Rilke: A ética da solidão
maio 13th, 2005 | Por Nei Duclós | Categoria: Livros
Ao buscar o humano desprovido de disfarces, Rainer Maria Rilke encontrou a grandeza. Em “Cartas a um jovem poeta” ele relata essa dolorosa passagem em direção à essência, que implica arrancar a fantasia cotidiana grudada à carne. O sangue decorrente dessa decisão não significa apenas recolher-se à solidão seminal da criação. Mas de abrir mão da moeda mais cobiçada, o reconhecimento, de cruzar o pior dos umbrais – a indiferença – e encontrar o mais amedrontador dos mundos, aquele onde habita a necessidade absoluta e a permanência.
Ao tratar com sobriedade e transparência o missivista Franz Xaver Kappus, que lhe pediu socorro num momento decisivo da vocação, Rilke aproveita para expor as bases do seu processo criativo. É de sua própria literatura que está falando, passaporte para o caráter universal de uma obra considerada difícil. Mas não se trata de uma introdução ao que parece intrincado nos seus outros livros. É, antes, uma convivência com eles, uma irmandade – talvez mais feliz na clareza, mas igualmente soberba na claridade.
“Carta a um jovem poeta” é a antologia de uma correspondência, que não inclui o que foi escrito pelo iniciante ao mestre. Essa oclusão de um dos interlocutores poupa-nos das dúvidas e angústias de uma vida, que procura encontrar o caminho certo da literatura, e nos concentra num conteúdo de permanente atualidade.
Isso acontece graças a uma dupla generosidade. Primeiro, a do escritor consagrado que dedica parte do seu tempo a orientar um autor iniciante. Segundo, a do destinatário que omite sua participação na correspondência, como forma de agradecer ao mestre e reconhecer nele uma espiritualidade superior. Esta é uma das lições deste pequeno livro. Pois não basta talento ou determinação: o desprendimento é essencial para a permanência da arte. A ética de compartilhar com o outro os segredos mais íntimos, e reconhecer no semelhante a possibilidade do gênio, gera o ambiente necessário para a literatura que confere dignidade ao presente e desafia a voragem do tempo.

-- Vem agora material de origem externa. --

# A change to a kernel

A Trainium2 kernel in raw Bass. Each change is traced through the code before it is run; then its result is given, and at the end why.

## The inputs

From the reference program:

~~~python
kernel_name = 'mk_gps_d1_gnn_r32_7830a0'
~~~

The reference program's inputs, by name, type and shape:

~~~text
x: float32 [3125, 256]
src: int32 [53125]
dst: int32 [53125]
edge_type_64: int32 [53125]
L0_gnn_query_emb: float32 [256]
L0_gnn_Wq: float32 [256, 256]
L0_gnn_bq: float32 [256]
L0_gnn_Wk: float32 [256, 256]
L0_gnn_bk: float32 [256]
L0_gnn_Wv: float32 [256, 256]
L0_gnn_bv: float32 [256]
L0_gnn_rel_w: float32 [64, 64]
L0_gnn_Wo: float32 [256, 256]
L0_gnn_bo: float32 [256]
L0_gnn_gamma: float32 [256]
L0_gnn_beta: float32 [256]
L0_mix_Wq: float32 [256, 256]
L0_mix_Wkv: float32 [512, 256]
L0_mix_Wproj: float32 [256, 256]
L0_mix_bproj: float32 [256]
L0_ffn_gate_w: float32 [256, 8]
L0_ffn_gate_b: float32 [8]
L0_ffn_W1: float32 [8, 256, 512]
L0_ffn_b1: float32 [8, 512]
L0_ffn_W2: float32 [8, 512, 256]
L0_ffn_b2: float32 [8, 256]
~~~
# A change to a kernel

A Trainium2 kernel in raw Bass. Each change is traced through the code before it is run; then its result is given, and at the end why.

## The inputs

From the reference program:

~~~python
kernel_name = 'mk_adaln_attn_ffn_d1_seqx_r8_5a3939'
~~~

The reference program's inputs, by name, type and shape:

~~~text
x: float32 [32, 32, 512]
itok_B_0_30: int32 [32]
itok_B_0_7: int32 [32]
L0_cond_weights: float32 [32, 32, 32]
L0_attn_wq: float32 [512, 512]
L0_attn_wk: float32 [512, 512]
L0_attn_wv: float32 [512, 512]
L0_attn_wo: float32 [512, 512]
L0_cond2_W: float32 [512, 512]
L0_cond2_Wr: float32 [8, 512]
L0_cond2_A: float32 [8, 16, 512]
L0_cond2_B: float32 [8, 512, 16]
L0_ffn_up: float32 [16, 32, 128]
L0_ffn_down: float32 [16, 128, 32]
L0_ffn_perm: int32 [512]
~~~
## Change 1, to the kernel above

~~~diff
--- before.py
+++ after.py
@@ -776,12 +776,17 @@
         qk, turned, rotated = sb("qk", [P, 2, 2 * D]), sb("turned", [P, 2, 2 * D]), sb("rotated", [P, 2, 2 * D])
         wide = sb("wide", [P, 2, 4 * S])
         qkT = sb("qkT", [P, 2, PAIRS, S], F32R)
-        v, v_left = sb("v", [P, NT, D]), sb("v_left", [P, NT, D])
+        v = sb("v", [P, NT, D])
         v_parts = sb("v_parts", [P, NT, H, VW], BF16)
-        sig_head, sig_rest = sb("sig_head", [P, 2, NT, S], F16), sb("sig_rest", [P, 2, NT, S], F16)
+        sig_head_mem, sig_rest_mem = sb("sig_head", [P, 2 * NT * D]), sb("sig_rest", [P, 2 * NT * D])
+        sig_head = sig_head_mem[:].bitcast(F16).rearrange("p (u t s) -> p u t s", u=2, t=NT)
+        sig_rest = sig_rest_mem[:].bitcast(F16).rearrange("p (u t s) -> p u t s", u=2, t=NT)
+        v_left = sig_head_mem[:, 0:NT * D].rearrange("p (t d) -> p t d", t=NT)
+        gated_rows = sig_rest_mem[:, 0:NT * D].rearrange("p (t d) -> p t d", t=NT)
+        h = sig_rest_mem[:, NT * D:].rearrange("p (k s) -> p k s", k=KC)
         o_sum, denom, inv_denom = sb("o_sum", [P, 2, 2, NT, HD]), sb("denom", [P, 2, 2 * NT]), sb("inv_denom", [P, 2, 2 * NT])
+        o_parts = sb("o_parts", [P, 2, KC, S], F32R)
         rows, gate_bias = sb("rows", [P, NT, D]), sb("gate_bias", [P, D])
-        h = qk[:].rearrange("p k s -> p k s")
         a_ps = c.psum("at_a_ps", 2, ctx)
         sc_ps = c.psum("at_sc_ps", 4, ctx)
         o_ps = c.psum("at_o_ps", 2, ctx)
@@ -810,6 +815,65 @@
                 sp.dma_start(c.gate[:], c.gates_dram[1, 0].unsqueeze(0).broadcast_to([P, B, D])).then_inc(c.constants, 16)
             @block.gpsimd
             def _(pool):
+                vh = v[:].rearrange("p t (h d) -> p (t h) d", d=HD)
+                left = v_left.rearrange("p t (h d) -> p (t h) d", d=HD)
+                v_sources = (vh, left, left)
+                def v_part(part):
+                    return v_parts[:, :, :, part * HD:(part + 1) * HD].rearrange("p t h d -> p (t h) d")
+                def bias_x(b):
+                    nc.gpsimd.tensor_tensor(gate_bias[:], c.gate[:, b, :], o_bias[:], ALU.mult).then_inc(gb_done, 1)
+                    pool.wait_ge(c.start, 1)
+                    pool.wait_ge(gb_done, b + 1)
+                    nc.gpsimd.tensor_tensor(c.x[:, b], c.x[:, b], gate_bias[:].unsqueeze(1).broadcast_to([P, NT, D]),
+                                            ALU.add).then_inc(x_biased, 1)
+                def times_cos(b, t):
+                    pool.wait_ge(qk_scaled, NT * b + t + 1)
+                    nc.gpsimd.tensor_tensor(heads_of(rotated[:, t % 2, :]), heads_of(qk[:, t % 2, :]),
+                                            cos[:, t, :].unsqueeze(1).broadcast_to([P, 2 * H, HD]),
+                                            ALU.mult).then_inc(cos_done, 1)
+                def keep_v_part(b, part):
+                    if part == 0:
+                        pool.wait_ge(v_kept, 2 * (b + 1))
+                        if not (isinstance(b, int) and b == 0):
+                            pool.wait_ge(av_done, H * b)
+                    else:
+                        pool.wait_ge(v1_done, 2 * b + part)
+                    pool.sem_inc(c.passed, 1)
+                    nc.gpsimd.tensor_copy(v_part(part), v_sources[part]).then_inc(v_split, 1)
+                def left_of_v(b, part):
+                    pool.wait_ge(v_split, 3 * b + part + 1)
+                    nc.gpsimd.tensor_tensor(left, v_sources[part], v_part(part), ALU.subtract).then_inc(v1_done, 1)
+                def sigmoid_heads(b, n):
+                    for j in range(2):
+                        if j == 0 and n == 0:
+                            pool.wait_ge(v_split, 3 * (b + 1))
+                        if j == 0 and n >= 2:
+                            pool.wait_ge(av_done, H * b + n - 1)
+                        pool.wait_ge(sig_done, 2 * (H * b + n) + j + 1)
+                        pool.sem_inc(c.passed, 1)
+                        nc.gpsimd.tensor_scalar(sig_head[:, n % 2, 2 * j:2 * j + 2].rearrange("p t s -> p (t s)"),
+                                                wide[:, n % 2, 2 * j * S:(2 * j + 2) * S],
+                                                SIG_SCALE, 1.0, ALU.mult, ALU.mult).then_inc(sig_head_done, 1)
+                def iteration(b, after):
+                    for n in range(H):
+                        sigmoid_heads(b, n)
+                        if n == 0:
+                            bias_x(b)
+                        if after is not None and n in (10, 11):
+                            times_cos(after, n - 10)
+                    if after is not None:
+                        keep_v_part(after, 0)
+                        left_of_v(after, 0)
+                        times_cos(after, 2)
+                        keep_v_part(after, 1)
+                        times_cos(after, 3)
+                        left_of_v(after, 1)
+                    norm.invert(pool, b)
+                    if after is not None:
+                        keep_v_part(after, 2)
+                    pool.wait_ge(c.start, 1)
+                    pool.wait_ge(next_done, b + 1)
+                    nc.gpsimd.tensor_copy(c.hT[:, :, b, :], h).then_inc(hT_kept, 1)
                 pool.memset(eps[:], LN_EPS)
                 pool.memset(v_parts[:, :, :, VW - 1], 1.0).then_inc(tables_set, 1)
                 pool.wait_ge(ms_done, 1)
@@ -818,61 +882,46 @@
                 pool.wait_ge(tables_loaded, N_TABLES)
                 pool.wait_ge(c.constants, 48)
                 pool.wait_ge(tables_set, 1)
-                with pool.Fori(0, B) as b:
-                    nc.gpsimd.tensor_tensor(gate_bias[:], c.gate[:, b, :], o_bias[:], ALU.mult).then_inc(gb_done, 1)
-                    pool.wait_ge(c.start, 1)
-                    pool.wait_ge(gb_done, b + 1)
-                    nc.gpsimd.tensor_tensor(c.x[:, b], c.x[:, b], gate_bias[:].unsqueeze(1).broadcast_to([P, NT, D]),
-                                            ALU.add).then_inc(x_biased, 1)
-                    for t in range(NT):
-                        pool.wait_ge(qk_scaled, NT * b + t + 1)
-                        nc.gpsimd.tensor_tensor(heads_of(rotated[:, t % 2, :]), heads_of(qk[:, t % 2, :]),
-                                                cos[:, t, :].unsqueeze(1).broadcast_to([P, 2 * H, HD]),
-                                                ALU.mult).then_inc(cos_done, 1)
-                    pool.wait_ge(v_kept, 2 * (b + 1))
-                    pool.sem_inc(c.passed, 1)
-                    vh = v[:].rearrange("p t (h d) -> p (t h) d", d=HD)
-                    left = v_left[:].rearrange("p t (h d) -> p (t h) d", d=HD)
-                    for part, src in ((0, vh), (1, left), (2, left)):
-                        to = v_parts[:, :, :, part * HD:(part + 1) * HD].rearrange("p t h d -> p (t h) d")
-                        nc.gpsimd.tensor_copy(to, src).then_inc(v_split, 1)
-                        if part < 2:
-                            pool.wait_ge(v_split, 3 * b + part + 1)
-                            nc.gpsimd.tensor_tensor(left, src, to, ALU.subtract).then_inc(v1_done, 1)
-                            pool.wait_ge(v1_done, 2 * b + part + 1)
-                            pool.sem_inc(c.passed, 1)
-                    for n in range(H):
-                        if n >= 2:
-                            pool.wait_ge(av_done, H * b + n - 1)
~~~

O insumo para esse desafio é a solidão, somada à coragem, à persistência e à paciência. Ao aconselhar a solidão contra a brilhareco da vida literária, Rilke reconhece nela a verdadeira face da natureza humana, a fonte da arte que não pode ser apartada de uma vida carregada de significado.
Seu libelo contra a irracionalidade da crítica – território minado do pseudo pensamento cientifico – privilegia a lucidez da espiritualidade. É com se fosse uma esgrima contundente contra a obscurantismo, uma forma de contrapor a seriedade do trabalho poético contra a superficialidade das análises. Esse aspecto polêmico reveste as Cartas de um alcance mais profundo do que o simples conselho, e mais amplo do que o trato do trabalho literário.
A receita amarga da sinceridade como resposta à admiração do escritor estreante é a lição mais dura deste feixe de palavras que cruza um século sem perder o fio do seu corte. Cem anos depois, as Cartas funcionam como um alerta para os vícios da nossa época, submetida, mais do que qualquer outra, à sordidez da superficialidade, justificada como insumo democratizador. É como se Rilke nos esperasse no futuro, com seus princípios intactos, não para cobrar a conta, mas com sua iluminação eternamente disponível para uma vida mais completa.
Graças à tradução de Paulo Rónai, intelectual e multilinguista húngaro naturalizado brasileiro, as Cartas chegam até nós com o viço da linguagem bem resolvida. É quando os talentos de línguas diversas se sintonizam para privilegiar a leitura, e por meio dela, o conhecimento e a emoção. A companhia de Rilke com Paulo Rónai e Cecília Meirelles – que verteu para nossa língua “A Canção de Amor e Morte do Porta-Estandarte Cristóvão Rilke”, publicada na sequência das Cartas – é mais uma lição deste relançamento. Pois para disseminar a excelência da criação, é preciso que as editoras procurem e achem as pessoas certas, para que a literatura se universalize em suas qualidades e não em seus defeitos.
O trabalho de Cecília Meirelles na tradução da saga do ancestral morto na batalha, pinçado pelo poeta na história familiar, abre as portas para uma viagem literária de inúmeras revelações. A principal delas é que o mito pode ser encontrado – ou criado – a partir dos detalhes da memória pessoal e da saga comunitária.
Para Rilke, o trabalho demiúrgico do escritor não está acima ou fora do humano. Talvez o preceda – e esse é o aspecto mitico e ancestral da sua poesia. Ou apenas o revele na sua verdadeira grandeza – e esse deve ser o segredo da sua força e permanência.